"I don't mind the calling, Frank," she briskly replied, "and I don't much mind giving a little dinner, but I don't want to get the girl on my mind. She has so much to learn, and I haven't the time nor energy to teach her."
Congdon waved his finger. "Don't you grow pale over that," said he. "That girl's no fool—she's capable of development. She will amaze you yet."
"Well, consider it settled. I'll call this afternoon and ask her to dinner; but don't expect me to advise her and follow her up. Now, who'll we ask to meet her—the Cregos?"
"Yes, I'd thought of them."
"Oh, I know all about it. You needn't stammer. You and Allen are getting a good deal out of the Haneys, and want to be decent in return. Well, I think well of you for it, and I'll do my mite. I'll have young Fordyce in, and Alice; being Quakers and 'plain people,' they won't mind. Ben is crazy to see the rough side of Western life, anyway. Now run away, little boy, and leave the whole business to me."
As Crego had said, the Congdons were privileged characters in the Springs. They were at once haughty with the pride of esthetic cleverness, and humble with the sense of their unworthiness in the wide old-world of art. Lee was contemptuous of wealth when they had a pot of beans in the house, and Frank was imperiously truculent when borrowing ten dollars from a friend or demanding an advance of cash from a prospective patron. They both came of long lines of native American ancestry, and not only felt themselves as good as anybody, but a little better than most. They gave wit for champagne, art instruction for automobile rides, and never-failing good humor for house-room and the blazing fires of roomy hearths.
Mrs. Congdon, of direct Virginian ancestry, was named Lee by a state's-rights mother, who sent her abroad to "study art." She ended by pretending to be a sculptor—and she still did occasionally model a figurine of her friends or her friends' babies; mainly, she was the aider and abettor of her husband, a really clever portrait-painter, whose ill health had driven him from New York to Colorado, and who was making a precarious living in the Springs—precarious for the reason that on bright days he would rather play golf than handle a brush, and on dark days he couldn't see to paint (so he said). In truth, he was not well, and his slender store of strength did not permit him to do as he would. To cover the real seriousness of his case he loudly admitted his laziness and incompetency.

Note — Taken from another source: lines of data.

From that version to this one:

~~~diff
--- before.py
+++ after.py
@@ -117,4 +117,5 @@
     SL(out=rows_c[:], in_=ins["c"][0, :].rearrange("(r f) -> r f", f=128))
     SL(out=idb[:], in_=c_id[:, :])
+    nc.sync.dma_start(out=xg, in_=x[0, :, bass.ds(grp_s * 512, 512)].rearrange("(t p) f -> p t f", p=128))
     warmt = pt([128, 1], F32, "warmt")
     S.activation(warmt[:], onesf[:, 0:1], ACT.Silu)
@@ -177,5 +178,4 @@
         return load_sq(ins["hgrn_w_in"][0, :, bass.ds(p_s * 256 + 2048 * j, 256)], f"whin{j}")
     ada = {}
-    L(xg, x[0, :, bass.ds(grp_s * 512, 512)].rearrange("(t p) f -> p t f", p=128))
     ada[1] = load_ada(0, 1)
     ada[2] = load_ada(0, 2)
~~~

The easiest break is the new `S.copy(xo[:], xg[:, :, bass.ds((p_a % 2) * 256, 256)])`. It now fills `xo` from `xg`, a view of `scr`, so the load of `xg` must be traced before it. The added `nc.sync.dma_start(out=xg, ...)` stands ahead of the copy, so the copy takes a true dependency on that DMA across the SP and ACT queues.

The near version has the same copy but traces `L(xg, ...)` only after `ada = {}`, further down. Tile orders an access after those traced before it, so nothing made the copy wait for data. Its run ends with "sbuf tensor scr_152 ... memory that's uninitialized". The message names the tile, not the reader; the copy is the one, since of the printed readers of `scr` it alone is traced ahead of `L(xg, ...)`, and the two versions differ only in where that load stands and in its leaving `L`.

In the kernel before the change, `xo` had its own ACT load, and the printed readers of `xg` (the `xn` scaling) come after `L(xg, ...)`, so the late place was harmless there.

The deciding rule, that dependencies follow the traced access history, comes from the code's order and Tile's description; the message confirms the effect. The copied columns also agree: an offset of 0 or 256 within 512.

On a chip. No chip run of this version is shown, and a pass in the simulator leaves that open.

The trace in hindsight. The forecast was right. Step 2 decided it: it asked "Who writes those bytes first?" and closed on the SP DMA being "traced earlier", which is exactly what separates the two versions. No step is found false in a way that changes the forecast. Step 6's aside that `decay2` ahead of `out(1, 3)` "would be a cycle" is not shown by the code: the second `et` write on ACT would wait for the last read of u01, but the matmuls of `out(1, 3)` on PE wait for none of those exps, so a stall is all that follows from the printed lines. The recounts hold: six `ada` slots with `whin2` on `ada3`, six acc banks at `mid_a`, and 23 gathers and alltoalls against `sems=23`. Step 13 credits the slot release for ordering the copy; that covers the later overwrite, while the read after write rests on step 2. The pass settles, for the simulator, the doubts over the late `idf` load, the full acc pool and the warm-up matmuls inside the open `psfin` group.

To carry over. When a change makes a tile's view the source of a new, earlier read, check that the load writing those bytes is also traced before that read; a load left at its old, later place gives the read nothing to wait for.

Lee was a devoted wife, and when she realized that his interest in the Haneys was deep and genuine her slight opposition gave way. It meant a couple of thousand dollars to Frank, but money was the least of their troubles—credit seemed to come along when they needed it most, and each of them had become "trustful to the point of idiocy," Mrs. Crego was accustomed to say. Mrs. Crego really took charge of their affairs, and when they needed food helped them to it.
Starting for the Haneys on the street-car that very afternoon, Lee reached the gate just as Bertie was helping Mart into his carriage. There was something so genuine and so touching in this picture of the slender young wife supporting her big and crippled husband that Mrs. Congdon's nerves thrilled and her face softened. Plainly this consideration on the part of Mrs. Haney was habitual and ungrudging.
Bertie, as she faced her caller, saw only a pale little woman with flashing eyes and smiling mouth, whose dress was as neat as a man's and almost as plain (Lee prided herself on not being "artistic" in dress), and so waited for further information.